This dissertation contains work that addresses both theoretical and numerical aspects of reduced order models (ROMs). In an under-resolved regime, the classical Galerkin reduced order model (G-ROM) fails to yield accurate approximations. Thus, we propose a new ROM, the data-driven variational multiscale ROM (DD-VMS-ROM) built by adding a closure term to the G-ROM, aiming to increase the numerical accuracy of the ROM approximation without decreasing the computational efficiency.

The closure term is constructed based on the variational multiscale framework. To model the closure term, we use data-driven modeling. In other words, by using the available data, we find ROM operators that approximate the closure term. To present the closure term's effect on the ROMs, we numerically compare the DD-VMS-ROM with other standard ROMs. In numerical experiments, we show that the DD-VMS-ROM is significantly more accurate than the standard ROMs.

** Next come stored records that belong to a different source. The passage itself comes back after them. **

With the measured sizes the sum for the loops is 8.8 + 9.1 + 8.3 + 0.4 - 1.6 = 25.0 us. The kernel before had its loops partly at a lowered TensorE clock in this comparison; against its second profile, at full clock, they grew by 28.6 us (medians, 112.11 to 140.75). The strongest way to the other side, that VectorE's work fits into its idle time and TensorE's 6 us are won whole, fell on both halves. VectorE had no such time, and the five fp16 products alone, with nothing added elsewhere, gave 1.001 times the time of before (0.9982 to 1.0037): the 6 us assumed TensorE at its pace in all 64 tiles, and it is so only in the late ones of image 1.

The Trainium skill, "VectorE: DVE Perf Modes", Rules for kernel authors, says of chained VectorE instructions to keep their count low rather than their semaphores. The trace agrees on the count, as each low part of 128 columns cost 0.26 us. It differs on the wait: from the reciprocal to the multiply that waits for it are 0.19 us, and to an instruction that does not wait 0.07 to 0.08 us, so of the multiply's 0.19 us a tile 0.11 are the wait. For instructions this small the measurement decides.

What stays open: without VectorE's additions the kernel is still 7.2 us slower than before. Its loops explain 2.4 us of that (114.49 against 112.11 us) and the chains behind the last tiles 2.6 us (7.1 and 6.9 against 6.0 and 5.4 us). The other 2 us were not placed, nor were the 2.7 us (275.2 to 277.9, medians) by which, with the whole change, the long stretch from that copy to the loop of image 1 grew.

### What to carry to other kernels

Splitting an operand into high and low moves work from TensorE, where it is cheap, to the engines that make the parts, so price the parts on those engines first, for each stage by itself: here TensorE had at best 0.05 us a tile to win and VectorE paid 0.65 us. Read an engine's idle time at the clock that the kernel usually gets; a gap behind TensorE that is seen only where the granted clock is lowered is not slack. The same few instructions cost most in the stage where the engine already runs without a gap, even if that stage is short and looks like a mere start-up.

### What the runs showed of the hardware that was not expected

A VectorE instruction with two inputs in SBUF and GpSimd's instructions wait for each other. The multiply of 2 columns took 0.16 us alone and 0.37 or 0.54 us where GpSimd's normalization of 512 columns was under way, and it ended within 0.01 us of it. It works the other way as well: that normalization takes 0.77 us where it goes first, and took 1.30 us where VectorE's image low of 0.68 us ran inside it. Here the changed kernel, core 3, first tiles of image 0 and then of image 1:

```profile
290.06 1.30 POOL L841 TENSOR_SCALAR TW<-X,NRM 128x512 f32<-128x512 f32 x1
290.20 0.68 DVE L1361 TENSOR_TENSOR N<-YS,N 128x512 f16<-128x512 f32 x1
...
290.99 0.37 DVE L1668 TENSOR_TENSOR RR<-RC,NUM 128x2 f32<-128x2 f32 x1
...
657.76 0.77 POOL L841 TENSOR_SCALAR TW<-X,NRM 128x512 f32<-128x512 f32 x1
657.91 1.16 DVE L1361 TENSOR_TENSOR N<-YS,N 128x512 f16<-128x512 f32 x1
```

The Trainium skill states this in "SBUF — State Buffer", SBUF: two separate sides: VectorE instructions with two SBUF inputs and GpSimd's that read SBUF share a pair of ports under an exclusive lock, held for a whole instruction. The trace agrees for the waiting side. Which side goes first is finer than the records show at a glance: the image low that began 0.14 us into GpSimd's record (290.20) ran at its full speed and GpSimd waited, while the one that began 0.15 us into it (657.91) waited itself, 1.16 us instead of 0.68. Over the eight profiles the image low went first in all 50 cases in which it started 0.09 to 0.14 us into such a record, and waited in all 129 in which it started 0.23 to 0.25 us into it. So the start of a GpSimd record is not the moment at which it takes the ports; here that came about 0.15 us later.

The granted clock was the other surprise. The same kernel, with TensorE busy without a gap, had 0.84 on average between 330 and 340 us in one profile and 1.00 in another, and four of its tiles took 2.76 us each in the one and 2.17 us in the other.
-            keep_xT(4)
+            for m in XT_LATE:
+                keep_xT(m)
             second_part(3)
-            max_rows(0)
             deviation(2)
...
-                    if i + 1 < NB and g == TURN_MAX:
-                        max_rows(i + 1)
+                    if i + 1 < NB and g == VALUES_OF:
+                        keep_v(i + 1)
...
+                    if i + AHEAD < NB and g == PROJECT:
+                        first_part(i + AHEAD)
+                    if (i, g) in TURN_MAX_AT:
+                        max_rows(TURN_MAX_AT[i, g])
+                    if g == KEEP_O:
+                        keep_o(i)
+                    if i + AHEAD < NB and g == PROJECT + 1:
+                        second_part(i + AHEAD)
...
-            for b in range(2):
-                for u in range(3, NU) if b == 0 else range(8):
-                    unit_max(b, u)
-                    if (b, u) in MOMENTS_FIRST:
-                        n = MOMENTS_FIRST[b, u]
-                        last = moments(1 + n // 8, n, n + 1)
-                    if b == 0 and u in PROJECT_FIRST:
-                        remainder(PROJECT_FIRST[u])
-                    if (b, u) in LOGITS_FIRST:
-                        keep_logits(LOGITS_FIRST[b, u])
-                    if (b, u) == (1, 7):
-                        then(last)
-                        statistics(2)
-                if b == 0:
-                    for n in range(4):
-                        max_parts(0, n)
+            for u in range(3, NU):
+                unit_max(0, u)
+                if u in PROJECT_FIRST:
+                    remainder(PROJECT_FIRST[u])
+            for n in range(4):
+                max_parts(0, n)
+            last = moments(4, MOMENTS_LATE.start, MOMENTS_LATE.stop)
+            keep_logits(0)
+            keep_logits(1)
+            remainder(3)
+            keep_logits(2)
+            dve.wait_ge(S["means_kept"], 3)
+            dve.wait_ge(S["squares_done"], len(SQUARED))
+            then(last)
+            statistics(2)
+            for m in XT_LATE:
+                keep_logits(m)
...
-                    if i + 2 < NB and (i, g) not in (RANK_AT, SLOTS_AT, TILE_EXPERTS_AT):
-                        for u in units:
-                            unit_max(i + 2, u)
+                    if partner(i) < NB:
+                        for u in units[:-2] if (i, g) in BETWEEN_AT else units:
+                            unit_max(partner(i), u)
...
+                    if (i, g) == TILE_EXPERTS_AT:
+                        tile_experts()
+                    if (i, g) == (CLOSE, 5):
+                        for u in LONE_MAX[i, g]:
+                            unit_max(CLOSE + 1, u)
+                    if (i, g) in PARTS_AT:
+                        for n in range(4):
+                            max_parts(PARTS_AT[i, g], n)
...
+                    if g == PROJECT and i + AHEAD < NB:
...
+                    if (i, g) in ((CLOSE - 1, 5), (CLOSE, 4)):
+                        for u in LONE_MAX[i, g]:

Furthermore, to understand the closure term's physical role, we present a theoretical and numerical investigation of the closure term's role in long-time integration. We theoretically prove and numerically show that there is energy exchange from the most energetic modes to the least energetic modes in closure terms in a long time averaging.

One of the promising contributions of this dissertation is providing the numerical analysis of the data-driven closure model, which has not been studied before. At both the theoretical and the numerical levels, we investigate what conditions guarantee that the small difference between the data-driven closure model and the full order model (FOM) closure term implies that the approximated solution is close to the FOM solution. In other words, we perform theoretical and numerical investigations to show that the data-driven model is verifiable.

Apart from studying the ROM closure problem, we also investigate the setting in which the G-ROM converges optimality. We explore the ROM error bounds' optimality by considering the difference quotients (DQs). We theoretically prove and numerically illustrate that both the ROM projection error and the ROM error are suboptimal without the DQs, and optimal if the DQs are used.